52:53 K: Hayır beyefendi, hayır. Lütfen, öncelikle en azından bir şeyi açıklığa kavuşturunuz: tıpkı öfkenin sizden ayrı olmadığı gibi -ki bu oldukça aşikar, değil mi?- korku da bir parçanızdır değil mi? Ve eğer korku sizin bir parçanızsa ne yaparsınız? Korkuyu kendimizden ayırmaya alışkınız ve bu sebeple korkuyu karşımıza alarak hareket ediyoruz -korkuyu bastırmaya, ondan kaçmaya ve diğer hikayelere başvuruyoruz.

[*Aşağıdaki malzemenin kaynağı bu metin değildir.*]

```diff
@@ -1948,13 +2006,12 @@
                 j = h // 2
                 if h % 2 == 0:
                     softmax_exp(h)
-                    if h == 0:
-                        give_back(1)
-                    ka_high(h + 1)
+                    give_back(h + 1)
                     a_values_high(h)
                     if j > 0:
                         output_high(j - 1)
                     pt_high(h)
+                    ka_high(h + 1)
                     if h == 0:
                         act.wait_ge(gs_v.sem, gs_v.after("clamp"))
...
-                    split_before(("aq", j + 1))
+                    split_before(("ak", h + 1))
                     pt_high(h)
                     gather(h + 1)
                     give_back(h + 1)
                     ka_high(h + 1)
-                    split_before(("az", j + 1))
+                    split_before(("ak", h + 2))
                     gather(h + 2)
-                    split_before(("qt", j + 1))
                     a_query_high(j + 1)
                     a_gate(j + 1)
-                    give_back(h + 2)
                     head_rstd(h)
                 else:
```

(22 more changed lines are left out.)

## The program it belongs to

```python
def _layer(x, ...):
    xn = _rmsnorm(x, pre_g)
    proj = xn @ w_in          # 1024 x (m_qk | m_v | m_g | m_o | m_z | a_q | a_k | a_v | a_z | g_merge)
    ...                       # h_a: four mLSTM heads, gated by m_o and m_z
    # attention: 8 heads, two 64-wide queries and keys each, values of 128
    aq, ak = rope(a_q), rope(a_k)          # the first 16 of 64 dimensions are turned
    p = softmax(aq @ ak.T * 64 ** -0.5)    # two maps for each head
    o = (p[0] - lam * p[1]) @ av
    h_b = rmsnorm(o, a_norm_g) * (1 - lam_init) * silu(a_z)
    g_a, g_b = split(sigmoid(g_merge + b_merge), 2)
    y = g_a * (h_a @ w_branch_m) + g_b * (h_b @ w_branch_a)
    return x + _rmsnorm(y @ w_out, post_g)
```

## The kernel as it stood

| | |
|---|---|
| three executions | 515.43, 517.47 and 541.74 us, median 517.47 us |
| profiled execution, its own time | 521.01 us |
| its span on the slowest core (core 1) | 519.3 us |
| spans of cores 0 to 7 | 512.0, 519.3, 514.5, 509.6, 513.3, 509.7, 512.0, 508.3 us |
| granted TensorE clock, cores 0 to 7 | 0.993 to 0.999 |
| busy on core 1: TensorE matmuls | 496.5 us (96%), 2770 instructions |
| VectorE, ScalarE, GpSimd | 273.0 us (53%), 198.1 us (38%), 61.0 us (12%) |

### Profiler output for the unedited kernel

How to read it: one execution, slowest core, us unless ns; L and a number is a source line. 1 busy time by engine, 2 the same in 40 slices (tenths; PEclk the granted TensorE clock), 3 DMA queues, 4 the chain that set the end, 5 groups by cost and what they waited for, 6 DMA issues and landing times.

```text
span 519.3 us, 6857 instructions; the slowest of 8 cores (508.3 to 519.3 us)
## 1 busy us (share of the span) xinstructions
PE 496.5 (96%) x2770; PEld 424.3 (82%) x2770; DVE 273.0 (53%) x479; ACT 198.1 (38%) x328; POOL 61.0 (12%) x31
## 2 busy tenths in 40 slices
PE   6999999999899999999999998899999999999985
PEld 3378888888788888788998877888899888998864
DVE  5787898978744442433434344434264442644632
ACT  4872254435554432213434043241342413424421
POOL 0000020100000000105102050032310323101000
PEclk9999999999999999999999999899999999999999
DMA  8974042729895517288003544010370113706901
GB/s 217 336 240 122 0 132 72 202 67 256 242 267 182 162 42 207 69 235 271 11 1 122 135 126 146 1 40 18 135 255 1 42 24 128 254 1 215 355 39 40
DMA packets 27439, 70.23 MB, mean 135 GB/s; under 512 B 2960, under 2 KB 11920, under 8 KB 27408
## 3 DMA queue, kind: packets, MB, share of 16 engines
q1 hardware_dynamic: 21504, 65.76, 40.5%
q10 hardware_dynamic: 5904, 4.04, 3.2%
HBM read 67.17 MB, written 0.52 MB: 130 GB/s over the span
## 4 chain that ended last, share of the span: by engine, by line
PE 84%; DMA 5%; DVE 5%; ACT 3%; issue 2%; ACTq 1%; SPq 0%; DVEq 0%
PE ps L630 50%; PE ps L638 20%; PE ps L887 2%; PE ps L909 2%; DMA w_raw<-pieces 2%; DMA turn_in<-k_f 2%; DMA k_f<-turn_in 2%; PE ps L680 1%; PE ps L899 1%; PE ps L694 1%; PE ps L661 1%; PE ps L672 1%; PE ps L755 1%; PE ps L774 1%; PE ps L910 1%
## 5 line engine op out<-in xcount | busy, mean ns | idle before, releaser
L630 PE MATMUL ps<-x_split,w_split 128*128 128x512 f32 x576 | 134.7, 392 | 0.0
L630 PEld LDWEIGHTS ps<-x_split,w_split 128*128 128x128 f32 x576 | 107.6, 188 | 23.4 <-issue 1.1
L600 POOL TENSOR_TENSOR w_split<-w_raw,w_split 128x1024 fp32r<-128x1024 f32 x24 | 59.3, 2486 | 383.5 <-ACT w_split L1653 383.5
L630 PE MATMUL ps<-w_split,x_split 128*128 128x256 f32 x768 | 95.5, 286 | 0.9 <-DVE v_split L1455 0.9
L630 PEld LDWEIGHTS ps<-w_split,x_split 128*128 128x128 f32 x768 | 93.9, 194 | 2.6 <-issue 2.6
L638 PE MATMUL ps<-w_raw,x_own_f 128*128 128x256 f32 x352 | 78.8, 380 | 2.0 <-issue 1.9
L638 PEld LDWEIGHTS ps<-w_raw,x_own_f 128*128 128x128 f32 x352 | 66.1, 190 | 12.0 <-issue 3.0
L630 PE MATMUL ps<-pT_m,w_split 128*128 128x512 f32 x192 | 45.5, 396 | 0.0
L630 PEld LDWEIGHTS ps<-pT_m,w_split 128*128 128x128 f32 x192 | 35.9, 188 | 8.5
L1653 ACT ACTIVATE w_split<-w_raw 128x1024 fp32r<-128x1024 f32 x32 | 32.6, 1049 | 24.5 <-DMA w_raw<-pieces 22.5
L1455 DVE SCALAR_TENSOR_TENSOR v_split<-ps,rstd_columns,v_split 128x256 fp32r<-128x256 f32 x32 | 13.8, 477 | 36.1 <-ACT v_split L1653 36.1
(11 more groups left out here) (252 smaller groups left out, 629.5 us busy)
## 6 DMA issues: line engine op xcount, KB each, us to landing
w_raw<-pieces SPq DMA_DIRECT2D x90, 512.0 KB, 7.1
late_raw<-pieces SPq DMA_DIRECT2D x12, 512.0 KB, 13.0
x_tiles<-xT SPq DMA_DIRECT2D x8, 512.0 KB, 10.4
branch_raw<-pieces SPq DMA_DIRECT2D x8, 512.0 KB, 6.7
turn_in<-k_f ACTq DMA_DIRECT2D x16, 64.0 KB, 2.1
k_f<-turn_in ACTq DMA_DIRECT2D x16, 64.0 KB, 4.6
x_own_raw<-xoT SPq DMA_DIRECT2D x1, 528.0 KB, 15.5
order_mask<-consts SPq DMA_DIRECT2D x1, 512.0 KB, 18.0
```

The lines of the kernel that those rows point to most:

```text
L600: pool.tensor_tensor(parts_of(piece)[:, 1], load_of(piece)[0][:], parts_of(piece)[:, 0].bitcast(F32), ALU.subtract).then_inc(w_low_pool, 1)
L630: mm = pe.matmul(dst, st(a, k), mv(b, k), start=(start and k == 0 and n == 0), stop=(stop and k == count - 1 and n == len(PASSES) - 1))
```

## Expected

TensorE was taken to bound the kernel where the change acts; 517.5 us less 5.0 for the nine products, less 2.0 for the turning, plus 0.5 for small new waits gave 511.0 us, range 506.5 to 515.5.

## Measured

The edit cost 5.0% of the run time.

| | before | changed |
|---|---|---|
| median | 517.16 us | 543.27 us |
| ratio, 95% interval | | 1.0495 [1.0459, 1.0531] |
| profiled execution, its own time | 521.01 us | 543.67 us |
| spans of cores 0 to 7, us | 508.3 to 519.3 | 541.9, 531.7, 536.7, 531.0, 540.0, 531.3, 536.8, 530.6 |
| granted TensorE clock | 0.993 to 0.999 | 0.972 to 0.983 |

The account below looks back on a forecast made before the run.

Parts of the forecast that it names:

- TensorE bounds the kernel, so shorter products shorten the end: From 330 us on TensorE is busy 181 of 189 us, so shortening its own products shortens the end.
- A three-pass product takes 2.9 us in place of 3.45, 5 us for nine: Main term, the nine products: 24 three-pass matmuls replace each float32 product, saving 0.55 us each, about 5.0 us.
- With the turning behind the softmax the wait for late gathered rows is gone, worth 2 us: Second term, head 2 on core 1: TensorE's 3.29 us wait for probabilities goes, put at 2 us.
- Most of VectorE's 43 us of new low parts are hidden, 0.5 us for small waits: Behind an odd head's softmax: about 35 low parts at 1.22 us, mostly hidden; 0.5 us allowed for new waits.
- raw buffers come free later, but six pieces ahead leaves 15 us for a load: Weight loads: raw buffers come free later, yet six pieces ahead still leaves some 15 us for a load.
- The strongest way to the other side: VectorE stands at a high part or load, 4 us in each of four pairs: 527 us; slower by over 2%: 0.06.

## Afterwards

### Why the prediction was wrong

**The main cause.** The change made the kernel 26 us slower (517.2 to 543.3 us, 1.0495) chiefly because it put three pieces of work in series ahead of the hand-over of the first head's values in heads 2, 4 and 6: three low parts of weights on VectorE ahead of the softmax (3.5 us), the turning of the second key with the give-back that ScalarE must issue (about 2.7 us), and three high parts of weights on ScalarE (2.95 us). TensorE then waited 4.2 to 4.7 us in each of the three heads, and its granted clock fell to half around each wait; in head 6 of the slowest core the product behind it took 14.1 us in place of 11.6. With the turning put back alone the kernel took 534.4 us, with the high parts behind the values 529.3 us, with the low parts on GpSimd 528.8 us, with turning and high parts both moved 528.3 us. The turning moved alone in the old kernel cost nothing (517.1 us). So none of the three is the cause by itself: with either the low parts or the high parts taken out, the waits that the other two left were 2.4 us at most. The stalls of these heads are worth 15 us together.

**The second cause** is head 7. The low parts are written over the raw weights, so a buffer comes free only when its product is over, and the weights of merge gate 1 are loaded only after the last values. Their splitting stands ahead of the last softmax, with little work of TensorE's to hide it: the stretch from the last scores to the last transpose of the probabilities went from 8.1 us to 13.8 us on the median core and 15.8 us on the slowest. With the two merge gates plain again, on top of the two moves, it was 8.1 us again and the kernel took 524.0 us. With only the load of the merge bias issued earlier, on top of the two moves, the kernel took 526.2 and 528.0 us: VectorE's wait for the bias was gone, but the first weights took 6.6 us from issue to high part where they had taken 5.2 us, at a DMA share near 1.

Fakat siz korku olduğunuzda eylem sona eriyor. Değil mi? Bunu görmek sizler için çok zor, zira bu bölünmeye koşullandırılmış durumdayız -korkudan ayrı olarak ben ve dolayısıyla korkuya karşı hareket etmeye. Fakat biz bütünüyle farklı bir şey söylüyoruz -korku sizsiniz bu sebeple ona karşı hareket edemezsiniz. Sonra ne olur?

S: Konuşmanız geçmişten geleceğe hareket ediyor, deneyimden zihinde ne olması gerektiğine...vesaire.
54:52 K:'Olması gereken' 'olan'a bakmadığınızı ima eder.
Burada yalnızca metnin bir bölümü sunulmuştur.